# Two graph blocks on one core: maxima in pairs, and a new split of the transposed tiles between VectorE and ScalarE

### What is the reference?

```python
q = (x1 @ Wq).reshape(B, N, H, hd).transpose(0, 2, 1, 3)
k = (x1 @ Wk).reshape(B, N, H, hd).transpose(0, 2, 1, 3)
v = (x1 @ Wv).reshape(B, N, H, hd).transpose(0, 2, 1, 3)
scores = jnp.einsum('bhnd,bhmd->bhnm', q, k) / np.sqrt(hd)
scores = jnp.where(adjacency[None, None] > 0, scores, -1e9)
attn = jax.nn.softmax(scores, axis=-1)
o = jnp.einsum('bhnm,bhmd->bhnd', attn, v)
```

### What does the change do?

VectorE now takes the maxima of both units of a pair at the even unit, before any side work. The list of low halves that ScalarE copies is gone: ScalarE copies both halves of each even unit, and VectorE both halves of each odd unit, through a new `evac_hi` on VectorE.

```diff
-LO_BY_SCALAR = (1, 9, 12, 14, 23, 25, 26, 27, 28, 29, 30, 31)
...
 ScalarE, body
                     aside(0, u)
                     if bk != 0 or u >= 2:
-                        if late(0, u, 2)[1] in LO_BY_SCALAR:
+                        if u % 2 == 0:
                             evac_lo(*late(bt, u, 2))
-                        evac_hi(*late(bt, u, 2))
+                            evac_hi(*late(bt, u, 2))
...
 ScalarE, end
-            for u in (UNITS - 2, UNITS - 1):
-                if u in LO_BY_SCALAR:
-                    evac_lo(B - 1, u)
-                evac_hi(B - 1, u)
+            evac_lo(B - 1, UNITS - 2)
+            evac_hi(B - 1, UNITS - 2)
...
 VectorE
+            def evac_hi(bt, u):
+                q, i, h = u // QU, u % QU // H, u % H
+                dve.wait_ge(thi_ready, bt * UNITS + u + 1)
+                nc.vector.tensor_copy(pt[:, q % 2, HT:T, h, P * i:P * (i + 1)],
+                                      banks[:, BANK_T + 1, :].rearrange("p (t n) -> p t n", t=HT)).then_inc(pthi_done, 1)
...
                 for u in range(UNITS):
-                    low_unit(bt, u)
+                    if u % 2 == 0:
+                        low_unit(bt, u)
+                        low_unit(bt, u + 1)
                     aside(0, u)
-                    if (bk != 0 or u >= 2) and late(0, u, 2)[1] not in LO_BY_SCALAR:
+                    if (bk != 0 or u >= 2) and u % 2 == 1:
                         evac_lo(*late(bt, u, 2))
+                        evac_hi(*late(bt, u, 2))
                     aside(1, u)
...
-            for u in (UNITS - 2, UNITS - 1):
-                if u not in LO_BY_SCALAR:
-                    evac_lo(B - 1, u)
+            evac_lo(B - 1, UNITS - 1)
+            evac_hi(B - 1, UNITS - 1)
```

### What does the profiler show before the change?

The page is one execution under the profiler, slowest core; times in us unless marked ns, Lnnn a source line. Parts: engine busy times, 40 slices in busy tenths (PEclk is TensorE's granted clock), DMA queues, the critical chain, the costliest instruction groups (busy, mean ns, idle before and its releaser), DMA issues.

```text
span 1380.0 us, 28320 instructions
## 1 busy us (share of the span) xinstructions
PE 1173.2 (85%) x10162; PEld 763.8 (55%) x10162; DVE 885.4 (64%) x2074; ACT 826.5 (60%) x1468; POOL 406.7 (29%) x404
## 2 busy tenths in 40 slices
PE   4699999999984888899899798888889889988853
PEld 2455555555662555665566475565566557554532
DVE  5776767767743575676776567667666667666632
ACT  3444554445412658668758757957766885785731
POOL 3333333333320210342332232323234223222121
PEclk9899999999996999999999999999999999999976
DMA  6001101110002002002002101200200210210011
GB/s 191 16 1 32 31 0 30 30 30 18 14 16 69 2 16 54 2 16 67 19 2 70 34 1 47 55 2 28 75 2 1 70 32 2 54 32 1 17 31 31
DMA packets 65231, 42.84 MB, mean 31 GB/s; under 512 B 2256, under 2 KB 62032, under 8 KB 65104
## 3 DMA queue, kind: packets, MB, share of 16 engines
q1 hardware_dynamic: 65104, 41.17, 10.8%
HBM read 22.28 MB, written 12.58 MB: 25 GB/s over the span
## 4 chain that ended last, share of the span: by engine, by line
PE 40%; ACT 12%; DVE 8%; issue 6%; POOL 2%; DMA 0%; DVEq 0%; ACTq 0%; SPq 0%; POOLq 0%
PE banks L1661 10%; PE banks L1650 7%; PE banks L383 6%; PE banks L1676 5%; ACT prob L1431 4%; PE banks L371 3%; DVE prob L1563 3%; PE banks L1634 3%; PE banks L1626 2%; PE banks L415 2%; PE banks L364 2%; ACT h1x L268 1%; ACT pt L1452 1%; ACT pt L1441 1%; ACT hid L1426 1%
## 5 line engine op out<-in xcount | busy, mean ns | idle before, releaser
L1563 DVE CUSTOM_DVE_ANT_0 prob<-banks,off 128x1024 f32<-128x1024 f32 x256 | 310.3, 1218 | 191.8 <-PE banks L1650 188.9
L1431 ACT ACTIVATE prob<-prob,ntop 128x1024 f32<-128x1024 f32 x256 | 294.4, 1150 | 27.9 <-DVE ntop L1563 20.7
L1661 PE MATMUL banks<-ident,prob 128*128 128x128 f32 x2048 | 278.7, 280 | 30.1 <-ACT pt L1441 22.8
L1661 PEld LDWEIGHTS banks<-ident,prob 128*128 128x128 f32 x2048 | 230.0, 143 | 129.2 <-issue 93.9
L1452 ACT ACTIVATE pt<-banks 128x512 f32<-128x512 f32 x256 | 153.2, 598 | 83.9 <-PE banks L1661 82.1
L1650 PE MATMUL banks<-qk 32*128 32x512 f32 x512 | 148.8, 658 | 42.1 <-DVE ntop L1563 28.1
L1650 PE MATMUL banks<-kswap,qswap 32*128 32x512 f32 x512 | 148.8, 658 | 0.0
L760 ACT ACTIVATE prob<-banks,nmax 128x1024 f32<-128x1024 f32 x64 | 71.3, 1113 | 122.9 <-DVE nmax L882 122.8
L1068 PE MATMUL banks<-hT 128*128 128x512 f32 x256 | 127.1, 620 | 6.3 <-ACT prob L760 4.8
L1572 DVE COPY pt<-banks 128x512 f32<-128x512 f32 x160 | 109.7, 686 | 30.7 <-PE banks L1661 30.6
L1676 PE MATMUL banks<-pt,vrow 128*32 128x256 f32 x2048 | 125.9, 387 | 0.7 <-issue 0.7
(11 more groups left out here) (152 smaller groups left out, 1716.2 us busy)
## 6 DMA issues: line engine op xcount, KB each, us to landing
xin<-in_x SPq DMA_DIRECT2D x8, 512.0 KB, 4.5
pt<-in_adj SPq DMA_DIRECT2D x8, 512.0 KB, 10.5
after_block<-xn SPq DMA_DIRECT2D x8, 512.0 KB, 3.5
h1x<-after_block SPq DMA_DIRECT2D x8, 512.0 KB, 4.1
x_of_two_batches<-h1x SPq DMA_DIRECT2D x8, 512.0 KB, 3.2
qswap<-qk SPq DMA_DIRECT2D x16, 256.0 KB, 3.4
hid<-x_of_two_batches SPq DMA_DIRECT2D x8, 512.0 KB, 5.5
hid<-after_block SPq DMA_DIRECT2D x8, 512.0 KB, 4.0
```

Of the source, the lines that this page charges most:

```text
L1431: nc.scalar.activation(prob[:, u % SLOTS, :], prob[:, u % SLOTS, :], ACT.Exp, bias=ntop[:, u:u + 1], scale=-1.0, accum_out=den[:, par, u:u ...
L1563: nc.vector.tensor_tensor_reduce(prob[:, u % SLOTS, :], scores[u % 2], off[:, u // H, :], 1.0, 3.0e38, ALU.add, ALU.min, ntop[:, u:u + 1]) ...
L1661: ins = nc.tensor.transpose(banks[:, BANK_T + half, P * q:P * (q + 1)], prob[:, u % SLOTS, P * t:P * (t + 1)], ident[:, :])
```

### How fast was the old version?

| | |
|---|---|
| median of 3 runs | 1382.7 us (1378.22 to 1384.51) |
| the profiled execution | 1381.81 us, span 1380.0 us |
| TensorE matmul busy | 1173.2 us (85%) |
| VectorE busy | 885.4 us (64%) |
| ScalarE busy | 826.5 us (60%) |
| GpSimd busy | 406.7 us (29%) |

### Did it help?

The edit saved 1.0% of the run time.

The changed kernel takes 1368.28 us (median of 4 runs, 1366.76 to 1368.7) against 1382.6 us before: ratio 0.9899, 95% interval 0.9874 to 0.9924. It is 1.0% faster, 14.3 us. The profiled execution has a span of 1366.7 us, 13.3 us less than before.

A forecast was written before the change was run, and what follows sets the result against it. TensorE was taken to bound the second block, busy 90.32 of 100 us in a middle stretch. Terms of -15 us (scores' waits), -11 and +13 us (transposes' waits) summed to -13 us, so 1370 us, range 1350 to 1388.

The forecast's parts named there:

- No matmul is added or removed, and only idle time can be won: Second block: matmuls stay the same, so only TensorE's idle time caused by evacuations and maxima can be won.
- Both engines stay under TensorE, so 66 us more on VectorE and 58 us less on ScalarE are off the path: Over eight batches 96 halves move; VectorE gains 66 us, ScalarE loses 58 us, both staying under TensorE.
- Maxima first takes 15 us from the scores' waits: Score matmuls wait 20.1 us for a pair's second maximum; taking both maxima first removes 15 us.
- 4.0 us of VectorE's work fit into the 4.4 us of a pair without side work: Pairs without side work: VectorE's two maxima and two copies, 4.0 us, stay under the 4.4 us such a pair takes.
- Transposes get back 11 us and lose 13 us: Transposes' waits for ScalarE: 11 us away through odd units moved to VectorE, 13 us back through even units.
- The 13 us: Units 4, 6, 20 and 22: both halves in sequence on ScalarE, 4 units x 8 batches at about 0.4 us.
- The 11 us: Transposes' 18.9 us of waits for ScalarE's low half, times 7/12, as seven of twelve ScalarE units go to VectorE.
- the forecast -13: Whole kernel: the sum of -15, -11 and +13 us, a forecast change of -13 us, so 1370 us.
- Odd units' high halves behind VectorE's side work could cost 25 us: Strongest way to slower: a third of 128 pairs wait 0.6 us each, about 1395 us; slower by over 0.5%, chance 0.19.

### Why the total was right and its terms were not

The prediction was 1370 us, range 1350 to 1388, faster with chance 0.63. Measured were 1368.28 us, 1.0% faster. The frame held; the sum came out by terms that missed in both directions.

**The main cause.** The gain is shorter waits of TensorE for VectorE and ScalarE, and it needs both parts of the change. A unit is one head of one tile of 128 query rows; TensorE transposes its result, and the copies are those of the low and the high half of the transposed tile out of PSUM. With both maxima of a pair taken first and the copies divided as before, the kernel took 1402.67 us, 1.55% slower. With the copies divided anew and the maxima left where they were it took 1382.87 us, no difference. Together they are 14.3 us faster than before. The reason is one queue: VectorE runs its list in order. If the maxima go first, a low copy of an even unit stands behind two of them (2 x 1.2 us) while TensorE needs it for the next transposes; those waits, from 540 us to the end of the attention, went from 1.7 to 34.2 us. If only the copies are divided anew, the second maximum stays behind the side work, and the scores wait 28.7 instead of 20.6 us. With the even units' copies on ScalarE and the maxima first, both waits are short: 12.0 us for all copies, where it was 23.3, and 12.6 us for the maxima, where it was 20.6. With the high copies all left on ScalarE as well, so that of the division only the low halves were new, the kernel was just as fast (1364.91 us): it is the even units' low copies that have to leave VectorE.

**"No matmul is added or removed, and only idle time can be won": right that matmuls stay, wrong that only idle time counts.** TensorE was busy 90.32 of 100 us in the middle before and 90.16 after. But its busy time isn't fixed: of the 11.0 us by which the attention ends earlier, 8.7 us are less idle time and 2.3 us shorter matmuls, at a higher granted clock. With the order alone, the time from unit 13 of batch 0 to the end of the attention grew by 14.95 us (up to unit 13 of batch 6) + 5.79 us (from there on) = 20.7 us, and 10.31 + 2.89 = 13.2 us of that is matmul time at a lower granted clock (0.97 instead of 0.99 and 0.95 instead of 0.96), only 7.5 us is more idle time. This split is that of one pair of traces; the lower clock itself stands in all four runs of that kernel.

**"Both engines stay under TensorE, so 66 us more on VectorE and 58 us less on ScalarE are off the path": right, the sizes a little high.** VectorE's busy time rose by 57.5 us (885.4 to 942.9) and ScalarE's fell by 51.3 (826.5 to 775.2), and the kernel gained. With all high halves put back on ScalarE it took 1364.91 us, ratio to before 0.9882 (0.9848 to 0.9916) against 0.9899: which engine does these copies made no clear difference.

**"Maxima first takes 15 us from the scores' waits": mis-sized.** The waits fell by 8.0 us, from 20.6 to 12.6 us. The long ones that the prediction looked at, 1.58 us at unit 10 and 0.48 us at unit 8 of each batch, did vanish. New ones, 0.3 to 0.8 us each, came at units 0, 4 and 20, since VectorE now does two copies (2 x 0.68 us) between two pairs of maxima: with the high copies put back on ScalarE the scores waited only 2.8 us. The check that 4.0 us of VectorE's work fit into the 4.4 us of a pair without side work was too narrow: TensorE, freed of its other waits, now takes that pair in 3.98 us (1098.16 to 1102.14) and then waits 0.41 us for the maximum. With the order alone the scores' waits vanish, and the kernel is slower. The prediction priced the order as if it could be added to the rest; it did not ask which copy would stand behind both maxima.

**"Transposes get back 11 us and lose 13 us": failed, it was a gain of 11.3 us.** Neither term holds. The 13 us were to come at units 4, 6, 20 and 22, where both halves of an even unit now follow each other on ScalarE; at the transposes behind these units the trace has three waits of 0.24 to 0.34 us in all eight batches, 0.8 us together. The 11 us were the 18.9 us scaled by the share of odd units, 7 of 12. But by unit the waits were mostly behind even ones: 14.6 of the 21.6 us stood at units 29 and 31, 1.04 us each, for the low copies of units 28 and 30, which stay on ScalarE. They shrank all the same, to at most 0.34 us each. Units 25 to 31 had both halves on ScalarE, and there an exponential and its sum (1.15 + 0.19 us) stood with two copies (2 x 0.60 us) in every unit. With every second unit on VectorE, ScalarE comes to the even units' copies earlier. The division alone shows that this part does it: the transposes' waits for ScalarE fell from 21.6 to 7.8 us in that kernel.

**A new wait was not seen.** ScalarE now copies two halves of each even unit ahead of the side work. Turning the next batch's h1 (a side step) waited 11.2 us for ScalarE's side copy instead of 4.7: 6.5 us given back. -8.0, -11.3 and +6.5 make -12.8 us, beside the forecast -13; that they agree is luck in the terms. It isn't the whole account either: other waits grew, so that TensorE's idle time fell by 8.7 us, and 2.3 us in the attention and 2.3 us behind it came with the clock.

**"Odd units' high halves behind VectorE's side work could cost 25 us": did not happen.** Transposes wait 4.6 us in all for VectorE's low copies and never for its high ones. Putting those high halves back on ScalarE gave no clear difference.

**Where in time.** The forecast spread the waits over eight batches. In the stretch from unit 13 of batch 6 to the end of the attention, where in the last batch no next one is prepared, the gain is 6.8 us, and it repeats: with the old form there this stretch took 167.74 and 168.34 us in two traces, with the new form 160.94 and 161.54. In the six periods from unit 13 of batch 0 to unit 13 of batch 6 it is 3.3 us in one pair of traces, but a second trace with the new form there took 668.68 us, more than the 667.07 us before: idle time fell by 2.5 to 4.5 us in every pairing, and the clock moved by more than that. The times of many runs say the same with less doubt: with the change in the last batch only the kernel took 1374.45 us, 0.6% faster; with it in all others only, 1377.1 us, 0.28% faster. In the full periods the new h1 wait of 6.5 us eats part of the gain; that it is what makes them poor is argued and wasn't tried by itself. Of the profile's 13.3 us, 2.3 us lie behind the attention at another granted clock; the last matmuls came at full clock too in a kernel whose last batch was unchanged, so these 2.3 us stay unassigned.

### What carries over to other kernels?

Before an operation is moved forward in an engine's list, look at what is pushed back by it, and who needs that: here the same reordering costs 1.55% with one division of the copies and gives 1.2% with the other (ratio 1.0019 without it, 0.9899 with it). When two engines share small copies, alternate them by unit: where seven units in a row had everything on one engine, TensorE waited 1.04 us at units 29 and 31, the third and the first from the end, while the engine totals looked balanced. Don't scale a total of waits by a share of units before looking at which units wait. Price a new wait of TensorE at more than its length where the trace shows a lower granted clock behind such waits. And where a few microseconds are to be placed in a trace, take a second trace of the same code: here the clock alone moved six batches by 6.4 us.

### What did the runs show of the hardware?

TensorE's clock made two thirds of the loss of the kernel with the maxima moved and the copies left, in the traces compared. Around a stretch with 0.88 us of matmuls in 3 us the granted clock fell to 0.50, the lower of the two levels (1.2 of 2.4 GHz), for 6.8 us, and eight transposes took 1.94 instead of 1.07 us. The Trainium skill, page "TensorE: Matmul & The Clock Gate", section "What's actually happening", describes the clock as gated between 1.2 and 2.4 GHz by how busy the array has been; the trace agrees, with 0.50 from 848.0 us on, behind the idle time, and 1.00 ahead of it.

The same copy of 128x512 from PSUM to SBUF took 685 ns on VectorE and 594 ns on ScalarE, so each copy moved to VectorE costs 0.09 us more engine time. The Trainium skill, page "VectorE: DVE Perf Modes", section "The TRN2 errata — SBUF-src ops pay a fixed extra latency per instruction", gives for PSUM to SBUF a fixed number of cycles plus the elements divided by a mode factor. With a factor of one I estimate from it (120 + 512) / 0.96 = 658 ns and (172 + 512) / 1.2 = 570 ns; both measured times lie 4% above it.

◆ EXERCISE BRIEF
From the listing above, copy out each line where the word "split" appears.

◆ EXERCISE SOLUTION
# Two graph blocks on one core: maxima in pairs, and a new split of the transposed tiles between VectorE and ScalarE
**"No matmul is added or removed, and only idle time can be won": right that matmuls stay, wrong that only idle time counts.** TensorE was busy 90.32 of 100 us in the middle before and 90.16 after. But its busy time isn't fixed: of the 11.0 us by which the attention ends earlier, 8.7 us are less idle time and 2.3 us shorter matmuls, at a higher granted clock. With the order alone, the time from unit 13 of batch 0 to the end of the attention grew by 14.95 us (up to unit 13 of batch 6) + 5.79 us (from there on) = 20.7 us, and 10.31 + 2.89 = 13.2 us of that is matmul time at a lower granted clock (0.97 instead of 0.99 and 0.95 instead of 0.96), only 7.5 us is more idle time. This split is that of one pair of traces; the lower clock itself stands in all four runs of that kernel.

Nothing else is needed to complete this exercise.